Helicity resolved Raman scattering of MoS2, MoSe2, WS2 and WSe2 atomic layers

TL;DR

This study investigates how helicity-resolved Raman scattering in TMDC monolayers reveals the relationship between photon helicity and valley polarization, offering new insights beyond luminescence-based methods.

Contribution

It demonstrates that Raman scattering can preserve or switch photon helicity, providing a novel characterization tool for TMDC monolayers and advancing understanding of valley polarization.

Findings

Raman modes can maintain or switch photon helicity.

Raman scattering offers a new way to characterize valley polarization.

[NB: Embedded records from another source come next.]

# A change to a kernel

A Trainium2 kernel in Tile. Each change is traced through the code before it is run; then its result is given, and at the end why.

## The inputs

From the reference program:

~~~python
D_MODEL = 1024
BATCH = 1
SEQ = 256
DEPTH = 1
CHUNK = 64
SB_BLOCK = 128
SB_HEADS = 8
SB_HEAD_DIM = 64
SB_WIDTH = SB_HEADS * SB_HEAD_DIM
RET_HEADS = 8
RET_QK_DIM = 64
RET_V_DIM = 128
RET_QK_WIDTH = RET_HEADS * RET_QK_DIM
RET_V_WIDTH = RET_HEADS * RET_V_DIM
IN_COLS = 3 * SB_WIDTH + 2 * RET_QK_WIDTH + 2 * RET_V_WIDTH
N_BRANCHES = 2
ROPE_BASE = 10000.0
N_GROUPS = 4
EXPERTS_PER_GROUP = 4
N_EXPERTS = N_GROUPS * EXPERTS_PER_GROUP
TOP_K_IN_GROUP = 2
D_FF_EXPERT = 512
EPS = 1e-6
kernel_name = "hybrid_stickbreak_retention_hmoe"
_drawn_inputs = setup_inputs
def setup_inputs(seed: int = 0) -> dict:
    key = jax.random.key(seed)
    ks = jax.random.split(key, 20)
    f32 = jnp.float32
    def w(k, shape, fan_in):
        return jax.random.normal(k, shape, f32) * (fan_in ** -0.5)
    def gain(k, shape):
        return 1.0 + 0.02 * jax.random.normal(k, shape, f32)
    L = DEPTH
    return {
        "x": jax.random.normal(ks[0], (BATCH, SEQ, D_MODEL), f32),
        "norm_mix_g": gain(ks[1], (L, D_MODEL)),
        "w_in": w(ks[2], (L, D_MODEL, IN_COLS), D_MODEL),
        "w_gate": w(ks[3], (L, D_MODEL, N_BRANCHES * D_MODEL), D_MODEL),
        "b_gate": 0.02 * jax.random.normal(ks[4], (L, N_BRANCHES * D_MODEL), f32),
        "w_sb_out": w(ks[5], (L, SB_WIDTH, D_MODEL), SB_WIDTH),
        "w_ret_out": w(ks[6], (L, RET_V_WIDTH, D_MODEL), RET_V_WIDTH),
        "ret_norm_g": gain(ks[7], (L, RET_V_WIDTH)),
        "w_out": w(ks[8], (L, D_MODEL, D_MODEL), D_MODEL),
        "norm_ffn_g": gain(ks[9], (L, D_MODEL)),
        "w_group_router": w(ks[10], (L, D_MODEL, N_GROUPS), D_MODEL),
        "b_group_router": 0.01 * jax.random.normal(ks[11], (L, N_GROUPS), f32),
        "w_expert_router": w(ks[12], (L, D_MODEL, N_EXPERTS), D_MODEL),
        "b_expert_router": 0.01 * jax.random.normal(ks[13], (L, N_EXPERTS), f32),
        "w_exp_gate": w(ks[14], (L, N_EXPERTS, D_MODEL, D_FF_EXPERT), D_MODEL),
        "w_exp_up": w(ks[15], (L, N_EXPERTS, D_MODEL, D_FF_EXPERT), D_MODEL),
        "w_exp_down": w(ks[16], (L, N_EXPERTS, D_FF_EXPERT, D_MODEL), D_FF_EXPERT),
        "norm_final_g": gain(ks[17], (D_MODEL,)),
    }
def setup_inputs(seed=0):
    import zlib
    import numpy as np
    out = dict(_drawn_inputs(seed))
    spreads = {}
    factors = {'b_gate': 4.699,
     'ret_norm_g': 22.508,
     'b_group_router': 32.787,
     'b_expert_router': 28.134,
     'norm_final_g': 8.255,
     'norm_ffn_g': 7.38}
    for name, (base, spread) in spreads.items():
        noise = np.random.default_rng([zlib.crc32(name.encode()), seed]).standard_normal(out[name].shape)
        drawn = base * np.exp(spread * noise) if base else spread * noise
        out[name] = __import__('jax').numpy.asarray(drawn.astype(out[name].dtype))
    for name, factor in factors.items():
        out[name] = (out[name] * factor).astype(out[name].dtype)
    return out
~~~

Contrast with luminescence indicates different helicity conservation behaviors.

Abstract

The two-fold valley degeneracy in two-dimensional (2D) semiconducting transition metal dichalcogenides (TMDCs) (Mo,W)(S,Se)2 is suitable for "valleytronics", the storage and manupulation of information utilizing the valley degree of freedom. The conservation of luminescent photon helicity in these 2D crystal monolayers has been widely regarded as a benchmark indicator for charge carrier valley polarization. Here we perform helicity-resolved Raman scattering of the TMDC atomic layers. In drastic contrast to luminescence, the dominant first-order zone-center Raman bands, including the low energy breathing and shear modes as well as the higher energy optical phonons, are found to either maintain or completely switch the helicity of incident photons. These experimental observations, in addition to providing a useful tool for characterization of TMDC atomic layers, shed new light on the connection between photon helicity and valley polarization.